Wednesday, May 13, 2009

Balloon watching

At the young age of six, I was whisked away, along with my eight-year-old sister to start a new life in Albuquerque with my dad. Dad didn't want the divorce and he was gonna be damned if my mom was going to take away his daughters.

He was taking the kids.

He was gonna be in control so that he could see that they were not badly affected by the stigma of divorce.

He would figure out a way.

He was flying off with them; it would be just the three of them for now, somewhere better, if he could get lucky, if the wind would only blow the right way this time.




I'm not really sure why the hell he picked Albuquerque. Maybe Phoenix held too many reminders for my dad about his failed marriage. Maybe it had never brought him anything good and he wanted to try his hand somewhere else, somewhere far, but not too far from his other young daughter, just three years of age who my mother had managed to get custody of.
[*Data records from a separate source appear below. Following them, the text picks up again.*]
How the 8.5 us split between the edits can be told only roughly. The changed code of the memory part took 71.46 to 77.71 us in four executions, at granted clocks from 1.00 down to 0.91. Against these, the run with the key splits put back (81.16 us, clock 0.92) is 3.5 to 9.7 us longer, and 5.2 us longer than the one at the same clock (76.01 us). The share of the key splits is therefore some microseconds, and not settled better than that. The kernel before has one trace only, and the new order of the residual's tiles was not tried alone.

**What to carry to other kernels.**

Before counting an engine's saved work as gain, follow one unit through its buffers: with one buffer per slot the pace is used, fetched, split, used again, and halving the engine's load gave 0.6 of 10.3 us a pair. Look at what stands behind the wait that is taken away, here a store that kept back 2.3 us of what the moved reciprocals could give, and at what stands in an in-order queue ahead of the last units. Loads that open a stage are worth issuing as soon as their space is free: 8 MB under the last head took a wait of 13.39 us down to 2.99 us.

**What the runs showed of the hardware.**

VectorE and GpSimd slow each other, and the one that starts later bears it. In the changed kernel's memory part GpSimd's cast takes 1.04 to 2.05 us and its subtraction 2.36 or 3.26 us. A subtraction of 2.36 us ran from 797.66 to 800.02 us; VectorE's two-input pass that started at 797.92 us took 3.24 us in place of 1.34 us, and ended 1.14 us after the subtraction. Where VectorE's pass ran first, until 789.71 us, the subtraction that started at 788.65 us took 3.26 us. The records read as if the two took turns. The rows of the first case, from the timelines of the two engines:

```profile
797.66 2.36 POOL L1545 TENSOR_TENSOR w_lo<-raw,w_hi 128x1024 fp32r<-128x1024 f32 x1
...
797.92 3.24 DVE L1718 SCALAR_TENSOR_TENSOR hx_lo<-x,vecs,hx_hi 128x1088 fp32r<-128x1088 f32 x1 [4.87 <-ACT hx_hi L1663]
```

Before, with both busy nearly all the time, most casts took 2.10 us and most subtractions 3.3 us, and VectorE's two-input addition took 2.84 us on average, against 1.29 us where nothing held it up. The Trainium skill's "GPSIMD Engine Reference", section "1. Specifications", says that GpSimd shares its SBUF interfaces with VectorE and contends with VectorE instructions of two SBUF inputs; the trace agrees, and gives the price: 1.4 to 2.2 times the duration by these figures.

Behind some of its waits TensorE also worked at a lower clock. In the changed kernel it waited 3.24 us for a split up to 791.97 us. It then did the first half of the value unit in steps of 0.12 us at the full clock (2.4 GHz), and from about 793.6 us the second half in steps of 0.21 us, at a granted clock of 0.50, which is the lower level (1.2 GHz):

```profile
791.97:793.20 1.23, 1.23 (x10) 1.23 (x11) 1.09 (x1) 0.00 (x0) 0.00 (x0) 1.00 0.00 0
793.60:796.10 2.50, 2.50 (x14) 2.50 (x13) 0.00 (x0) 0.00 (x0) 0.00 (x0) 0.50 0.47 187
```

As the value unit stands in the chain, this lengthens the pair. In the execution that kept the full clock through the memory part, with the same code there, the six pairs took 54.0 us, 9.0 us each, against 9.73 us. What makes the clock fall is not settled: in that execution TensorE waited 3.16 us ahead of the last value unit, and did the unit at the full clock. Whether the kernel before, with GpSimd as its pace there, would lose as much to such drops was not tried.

Maybe he wanted to be far enough away from the frowns of his disapproving family and the muffled snickers of my parents' "friends". Maybe the I-told-ya-so looks were too unbearable.
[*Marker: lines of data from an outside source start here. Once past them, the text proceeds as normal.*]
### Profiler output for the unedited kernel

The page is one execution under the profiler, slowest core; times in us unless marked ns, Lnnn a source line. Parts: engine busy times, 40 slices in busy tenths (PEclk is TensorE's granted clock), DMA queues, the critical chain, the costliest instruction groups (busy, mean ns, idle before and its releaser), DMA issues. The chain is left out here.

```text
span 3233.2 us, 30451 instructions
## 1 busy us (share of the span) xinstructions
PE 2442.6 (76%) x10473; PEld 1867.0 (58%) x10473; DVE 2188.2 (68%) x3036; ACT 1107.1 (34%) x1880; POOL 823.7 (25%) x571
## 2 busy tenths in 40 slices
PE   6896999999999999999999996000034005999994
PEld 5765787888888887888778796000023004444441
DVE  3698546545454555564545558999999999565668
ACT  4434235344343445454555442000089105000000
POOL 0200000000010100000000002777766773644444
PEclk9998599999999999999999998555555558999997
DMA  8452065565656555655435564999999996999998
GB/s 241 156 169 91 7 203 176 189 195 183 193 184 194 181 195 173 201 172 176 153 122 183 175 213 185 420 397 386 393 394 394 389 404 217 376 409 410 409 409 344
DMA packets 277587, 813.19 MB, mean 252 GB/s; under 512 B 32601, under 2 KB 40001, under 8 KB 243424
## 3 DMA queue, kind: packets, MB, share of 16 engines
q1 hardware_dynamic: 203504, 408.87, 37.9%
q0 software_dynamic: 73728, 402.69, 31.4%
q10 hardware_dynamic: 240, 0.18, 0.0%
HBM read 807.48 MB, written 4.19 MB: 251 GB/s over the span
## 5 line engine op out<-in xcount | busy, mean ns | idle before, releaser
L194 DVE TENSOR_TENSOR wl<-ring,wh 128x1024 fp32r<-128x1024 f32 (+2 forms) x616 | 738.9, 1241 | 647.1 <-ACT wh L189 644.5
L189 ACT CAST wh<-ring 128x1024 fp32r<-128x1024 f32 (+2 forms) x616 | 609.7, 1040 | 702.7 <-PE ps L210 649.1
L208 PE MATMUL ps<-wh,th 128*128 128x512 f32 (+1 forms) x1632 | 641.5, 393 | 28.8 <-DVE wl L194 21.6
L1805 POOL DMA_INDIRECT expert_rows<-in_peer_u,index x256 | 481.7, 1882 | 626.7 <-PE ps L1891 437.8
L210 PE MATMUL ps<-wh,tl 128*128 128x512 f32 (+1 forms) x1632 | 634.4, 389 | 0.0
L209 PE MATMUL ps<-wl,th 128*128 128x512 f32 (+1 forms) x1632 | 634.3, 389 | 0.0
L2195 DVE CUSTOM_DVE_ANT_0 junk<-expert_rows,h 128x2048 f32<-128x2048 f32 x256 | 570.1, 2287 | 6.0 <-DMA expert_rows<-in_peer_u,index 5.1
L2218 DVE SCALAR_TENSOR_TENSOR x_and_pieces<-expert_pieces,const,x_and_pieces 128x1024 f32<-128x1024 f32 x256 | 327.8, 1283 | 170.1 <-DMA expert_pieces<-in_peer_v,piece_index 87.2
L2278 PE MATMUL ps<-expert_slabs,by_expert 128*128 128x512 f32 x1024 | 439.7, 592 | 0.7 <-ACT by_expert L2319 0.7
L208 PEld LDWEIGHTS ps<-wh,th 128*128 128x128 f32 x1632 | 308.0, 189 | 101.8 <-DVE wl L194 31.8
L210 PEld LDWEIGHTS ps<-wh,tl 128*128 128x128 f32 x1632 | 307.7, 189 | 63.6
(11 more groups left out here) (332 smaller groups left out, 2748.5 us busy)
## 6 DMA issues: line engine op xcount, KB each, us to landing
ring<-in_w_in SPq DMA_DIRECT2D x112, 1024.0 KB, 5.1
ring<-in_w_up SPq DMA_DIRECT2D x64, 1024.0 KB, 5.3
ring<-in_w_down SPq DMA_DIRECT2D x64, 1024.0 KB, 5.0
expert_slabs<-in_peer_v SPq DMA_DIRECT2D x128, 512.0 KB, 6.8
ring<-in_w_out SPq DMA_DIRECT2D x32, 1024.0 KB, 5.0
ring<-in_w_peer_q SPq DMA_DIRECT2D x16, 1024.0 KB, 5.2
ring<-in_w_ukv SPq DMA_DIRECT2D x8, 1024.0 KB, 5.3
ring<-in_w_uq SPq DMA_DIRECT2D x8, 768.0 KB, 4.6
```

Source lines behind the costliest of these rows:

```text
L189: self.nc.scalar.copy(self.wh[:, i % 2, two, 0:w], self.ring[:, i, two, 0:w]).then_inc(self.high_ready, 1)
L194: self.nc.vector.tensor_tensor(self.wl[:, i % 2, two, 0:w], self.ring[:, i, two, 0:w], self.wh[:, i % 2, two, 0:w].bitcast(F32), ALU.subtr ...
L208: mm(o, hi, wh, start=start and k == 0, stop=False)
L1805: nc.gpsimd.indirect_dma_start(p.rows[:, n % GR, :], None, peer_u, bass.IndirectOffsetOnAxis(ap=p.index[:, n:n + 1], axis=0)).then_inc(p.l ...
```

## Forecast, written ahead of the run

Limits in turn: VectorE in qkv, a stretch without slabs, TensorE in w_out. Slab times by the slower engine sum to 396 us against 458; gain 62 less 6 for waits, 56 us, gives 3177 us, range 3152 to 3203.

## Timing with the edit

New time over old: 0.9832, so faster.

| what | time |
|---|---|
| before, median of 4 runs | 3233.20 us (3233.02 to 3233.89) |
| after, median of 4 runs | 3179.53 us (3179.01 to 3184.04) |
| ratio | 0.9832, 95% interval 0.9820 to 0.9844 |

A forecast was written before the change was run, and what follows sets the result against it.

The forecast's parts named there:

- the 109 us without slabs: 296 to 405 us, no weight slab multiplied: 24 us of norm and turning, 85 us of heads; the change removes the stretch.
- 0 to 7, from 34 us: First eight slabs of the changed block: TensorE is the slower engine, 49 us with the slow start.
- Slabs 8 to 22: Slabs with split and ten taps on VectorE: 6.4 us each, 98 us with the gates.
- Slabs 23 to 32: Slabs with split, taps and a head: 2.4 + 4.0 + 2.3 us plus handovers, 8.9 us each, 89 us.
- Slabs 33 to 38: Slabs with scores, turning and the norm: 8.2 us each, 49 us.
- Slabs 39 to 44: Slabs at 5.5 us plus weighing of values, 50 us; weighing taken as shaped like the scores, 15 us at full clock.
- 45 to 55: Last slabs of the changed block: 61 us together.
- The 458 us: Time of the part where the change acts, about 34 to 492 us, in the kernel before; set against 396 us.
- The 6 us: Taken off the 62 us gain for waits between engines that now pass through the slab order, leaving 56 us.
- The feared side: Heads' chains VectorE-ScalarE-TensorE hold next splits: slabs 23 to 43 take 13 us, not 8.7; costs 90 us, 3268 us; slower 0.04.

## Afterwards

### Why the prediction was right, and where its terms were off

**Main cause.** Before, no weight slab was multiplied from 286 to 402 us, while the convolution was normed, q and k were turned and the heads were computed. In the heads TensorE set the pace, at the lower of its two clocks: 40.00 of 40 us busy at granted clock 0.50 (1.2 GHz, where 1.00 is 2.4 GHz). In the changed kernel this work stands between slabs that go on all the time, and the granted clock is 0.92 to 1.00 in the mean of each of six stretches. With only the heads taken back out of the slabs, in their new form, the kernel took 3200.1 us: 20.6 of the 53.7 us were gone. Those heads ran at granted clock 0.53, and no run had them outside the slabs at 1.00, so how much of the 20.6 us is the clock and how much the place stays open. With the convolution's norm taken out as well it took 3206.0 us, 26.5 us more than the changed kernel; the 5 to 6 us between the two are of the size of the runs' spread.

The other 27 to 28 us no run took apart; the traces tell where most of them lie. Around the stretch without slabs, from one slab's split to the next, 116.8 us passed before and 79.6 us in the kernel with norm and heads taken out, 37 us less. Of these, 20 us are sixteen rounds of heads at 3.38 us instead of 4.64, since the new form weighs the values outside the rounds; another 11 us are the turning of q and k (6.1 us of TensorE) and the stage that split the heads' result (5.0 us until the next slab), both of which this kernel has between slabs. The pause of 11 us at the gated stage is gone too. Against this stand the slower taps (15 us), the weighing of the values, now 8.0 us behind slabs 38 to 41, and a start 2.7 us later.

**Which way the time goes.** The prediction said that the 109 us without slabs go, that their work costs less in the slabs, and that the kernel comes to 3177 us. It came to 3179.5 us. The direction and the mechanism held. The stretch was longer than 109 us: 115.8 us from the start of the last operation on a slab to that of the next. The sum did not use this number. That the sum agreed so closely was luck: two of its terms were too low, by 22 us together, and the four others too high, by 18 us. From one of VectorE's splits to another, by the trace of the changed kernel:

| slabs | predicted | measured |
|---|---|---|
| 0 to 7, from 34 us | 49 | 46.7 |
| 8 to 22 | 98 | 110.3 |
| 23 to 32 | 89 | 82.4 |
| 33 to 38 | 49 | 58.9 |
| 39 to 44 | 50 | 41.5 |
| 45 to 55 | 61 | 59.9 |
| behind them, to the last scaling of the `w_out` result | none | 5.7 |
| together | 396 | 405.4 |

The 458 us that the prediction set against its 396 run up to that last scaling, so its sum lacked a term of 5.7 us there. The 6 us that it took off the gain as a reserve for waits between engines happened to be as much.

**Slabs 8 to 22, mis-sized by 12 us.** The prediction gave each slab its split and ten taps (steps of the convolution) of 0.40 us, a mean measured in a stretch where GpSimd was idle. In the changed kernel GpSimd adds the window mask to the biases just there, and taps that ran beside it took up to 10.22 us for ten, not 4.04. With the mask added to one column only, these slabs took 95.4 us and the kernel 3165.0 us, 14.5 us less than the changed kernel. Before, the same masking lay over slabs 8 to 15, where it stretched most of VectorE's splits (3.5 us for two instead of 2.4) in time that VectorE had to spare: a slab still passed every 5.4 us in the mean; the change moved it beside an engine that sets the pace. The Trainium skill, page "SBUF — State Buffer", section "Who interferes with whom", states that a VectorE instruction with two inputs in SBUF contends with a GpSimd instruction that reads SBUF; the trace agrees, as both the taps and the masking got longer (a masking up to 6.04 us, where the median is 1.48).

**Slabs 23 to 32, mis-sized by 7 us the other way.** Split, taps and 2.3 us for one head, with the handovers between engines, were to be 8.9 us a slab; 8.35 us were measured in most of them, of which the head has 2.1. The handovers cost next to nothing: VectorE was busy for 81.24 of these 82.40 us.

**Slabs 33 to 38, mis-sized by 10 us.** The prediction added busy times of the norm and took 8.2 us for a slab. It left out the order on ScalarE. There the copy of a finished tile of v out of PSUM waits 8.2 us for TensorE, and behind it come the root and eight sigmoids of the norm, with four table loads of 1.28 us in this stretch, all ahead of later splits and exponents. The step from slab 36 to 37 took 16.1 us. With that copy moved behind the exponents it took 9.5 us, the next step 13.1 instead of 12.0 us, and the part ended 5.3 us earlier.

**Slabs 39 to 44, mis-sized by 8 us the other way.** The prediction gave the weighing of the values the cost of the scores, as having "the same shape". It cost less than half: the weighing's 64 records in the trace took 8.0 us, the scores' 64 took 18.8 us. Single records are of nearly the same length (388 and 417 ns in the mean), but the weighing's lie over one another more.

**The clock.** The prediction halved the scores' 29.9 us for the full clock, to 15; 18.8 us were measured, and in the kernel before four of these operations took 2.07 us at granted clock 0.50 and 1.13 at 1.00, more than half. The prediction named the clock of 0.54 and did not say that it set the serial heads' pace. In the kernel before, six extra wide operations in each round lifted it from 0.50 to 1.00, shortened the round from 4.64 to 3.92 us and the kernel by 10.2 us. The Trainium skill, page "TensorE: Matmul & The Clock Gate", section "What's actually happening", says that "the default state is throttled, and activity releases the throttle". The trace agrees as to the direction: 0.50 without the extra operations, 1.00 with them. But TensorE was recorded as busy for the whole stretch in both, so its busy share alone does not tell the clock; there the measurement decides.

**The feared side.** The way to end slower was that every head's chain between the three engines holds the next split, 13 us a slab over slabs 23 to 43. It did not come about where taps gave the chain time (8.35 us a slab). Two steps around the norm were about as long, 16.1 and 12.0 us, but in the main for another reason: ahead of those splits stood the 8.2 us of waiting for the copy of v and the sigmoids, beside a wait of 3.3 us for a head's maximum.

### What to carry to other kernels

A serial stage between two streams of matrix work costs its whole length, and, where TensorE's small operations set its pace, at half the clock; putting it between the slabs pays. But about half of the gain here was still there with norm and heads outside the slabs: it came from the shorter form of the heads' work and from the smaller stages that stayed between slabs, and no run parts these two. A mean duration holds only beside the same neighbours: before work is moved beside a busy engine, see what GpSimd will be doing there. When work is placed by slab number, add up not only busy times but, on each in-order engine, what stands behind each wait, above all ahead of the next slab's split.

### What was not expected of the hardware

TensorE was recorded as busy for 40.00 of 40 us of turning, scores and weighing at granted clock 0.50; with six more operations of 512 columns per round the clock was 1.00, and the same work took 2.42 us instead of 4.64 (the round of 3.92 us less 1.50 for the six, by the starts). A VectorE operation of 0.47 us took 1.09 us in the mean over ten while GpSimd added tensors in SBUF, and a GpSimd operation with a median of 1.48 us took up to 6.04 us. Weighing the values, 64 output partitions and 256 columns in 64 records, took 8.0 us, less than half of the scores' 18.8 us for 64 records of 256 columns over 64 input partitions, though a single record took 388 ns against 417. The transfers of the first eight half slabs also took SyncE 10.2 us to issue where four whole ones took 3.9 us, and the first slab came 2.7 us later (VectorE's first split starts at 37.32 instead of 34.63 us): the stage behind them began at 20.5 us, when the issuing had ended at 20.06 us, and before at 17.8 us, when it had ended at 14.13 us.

My dad was around 29 years old at the time; tall, a full head of beautiful light brown curly hair, clear blue eyes, straight teeth that had escaped the eager, greedy hands of his family's orthodontist when he was a teen. My dad grew up in all-American, upper middle class family of nine children in Arizona during the 60's. He escaped Vietnam by just a couple of years, unlike his brother who my father, at age sixteen, saw buried. His father was a federal judge, his mother had a master's degree in Psychology but was a housewife and a devout Mormon. He came from a family with a history of power and success; his maternal grandmother had served in the Arizona State legislature in the 1940s (no small feat for a woman at the time), his paternal grandfather was a Professor of tax law. All of his siblings had gone on to law school, or had become accountants or had started to work their way up the military ranks.

Compared to them, my father had a head full of hot air.
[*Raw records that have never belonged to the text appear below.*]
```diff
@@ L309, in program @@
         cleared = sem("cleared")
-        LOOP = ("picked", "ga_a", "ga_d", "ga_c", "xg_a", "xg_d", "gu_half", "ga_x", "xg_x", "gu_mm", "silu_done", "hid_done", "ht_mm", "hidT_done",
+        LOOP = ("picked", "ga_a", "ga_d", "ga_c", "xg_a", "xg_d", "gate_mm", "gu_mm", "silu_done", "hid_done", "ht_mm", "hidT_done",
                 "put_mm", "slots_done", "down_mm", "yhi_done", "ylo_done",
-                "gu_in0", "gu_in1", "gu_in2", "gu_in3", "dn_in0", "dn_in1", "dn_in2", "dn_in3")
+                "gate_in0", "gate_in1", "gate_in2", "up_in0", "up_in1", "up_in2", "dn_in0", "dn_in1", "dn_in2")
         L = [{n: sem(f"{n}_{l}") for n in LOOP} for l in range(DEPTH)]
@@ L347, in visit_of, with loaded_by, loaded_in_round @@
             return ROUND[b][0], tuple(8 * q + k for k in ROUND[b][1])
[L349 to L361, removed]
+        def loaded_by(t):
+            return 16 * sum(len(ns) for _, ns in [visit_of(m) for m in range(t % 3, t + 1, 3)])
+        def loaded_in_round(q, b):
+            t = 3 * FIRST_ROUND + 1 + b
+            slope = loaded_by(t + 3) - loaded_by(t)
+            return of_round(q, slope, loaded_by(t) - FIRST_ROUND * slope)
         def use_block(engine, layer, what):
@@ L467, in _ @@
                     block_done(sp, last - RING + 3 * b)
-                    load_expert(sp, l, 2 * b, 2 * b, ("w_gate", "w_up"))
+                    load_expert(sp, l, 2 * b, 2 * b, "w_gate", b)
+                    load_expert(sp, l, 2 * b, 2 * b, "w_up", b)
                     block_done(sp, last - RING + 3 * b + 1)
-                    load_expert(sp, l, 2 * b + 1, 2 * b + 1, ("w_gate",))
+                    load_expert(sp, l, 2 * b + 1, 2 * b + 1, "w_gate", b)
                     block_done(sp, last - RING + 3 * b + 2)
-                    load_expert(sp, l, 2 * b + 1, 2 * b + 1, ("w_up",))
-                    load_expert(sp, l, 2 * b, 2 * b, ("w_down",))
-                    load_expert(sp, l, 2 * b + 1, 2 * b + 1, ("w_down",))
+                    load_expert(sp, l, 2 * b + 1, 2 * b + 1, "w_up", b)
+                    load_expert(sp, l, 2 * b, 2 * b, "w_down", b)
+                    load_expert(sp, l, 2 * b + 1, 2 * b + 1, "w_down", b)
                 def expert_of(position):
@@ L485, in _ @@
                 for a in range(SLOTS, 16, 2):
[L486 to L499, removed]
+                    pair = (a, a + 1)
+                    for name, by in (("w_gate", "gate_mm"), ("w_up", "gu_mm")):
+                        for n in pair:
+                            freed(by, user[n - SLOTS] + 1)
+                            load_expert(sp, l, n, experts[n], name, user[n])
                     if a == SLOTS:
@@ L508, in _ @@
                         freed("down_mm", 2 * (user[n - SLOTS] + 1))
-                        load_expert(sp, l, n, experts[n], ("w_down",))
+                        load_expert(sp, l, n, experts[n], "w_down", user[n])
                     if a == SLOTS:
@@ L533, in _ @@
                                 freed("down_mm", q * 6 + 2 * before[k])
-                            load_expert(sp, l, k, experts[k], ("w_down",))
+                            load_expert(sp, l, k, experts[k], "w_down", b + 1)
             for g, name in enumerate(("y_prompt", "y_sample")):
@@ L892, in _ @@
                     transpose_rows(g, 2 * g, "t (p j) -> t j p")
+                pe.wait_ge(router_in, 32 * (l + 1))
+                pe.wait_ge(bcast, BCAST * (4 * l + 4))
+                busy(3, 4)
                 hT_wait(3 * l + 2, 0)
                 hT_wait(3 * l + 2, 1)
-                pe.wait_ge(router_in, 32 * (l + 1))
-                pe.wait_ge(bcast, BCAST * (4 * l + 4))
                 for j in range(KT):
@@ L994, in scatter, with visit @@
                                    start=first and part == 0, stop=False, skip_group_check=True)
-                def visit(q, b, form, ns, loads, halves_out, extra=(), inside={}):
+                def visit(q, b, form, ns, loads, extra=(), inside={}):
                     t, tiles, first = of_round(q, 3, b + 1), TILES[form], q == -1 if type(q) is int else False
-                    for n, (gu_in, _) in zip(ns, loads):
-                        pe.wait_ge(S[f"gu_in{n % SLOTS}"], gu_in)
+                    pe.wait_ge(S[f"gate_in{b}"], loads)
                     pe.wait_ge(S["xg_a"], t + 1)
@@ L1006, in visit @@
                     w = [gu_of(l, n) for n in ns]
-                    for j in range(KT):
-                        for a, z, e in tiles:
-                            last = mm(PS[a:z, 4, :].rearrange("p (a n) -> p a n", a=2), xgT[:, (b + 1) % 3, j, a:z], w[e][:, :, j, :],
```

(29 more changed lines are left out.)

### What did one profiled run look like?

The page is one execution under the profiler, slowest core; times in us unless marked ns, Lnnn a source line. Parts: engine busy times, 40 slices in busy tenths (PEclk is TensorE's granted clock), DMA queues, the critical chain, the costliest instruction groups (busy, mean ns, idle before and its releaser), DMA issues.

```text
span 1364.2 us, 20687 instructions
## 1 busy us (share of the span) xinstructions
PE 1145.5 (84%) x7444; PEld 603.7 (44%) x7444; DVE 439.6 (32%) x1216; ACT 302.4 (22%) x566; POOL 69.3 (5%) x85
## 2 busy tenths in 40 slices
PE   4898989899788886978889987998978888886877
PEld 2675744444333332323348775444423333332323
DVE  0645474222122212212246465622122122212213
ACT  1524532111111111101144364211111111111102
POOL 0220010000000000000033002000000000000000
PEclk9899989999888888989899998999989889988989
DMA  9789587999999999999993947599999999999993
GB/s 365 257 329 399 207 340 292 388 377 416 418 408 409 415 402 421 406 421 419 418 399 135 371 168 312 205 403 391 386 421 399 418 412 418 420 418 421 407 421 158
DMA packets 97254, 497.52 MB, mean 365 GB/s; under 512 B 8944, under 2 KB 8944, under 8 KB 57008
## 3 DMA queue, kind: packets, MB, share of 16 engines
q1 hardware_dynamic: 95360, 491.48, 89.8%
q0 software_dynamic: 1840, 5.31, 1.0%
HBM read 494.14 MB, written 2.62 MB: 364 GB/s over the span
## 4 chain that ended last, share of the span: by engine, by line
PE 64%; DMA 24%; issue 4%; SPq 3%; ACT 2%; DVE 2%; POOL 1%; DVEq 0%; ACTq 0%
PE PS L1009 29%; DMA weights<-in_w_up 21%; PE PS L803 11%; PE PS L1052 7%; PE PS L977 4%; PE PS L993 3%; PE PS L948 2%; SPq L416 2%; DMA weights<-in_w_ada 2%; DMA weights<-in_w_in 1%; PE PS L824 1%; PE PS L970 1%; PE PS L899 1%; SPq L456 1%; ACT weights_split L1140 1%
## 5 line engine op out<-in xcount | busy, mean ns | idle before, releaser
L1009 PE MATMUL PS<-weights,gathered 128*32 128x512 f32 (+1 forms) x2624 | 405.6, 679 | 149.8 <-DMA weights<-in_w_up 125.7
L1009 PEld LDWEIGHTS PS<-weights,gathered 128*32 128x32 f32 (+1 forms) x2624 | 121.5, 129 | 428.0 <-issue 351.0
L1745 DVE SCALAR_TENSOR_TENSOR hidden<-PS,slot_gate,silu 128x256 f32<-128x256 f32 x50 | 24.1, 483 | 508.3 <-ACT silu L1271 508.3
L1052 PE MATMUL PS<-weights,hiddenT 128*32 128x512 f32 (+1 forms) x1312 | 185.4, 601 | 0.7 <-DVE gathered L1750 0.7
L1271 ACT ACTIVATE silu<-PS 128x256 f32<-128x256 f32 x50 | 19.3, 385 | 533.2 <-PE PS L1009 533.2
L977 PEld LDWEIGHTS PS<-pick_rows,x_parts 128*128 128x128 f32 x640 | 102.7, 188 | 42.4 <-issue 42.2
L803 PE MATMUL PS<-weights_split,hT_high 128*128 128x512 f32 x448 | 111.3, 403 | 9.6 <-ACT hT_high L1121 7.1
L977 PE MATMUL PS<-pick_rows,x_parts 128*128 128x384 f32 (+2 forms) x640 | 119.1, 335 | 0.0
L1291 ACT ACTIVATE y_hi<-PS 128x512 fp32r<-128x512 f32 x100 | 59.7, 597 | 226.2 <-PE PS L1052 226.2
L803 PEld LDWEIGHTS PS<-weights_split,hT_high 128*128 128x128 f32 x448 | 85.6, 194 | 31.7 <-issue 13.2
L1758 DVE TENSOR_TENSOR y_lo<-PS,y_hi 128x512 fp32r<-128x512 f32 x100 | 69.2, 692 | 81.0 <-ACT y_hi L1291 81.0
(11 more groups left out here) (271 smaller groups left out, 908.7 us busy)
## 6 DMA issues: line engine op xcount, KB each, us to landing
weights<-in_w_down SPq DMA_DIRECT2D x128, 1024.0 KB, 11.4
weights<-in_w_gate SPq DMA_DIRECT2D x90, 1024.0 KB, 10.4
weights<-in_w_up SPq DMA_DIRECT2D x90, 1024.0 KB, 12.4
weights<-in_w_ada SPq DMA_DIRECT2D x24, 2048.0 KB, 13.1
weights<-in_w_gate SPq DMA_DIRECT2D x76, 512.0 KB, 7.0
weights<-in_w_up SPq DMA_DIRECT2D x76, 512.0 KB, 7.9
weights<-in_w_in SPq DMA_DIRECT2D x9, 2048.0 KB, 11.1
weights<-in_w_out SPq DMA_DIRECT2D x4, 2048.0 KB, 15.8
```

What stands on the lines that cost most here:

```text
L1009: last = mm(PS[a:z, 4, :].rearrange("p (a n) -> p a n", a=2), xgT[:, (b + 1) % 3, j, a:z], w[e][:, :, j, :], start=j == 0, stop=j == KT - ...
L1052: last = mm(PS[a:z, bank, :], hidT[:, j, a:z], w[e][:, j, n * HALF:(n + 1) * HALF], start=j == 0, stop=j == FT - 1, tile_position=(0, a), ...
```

My father had not a dime to his name, just some nice oak bedroom furniture and a clothes dryer, but nowhere to put it in our tiny apartment so it stood in the living room absent a washing machine (my mom had gotten the washer).

He had never gone to college like the rest of his family or travelled much out of the state. He had not done much of anything except disappoint his parents and my mother, who he had married at the ripe age of 19. He grew up in the Mormon tradition, but it was likely a life-style choice of his parents rather than being deeply ontological. They were at the same time cultured and well-educated, steeped in community and family, and very well-respected.

They were grounded, not like my father who was floating off into space, with all the others who would never make anything of themselves.



They probably didn't like that my dad smoked pot.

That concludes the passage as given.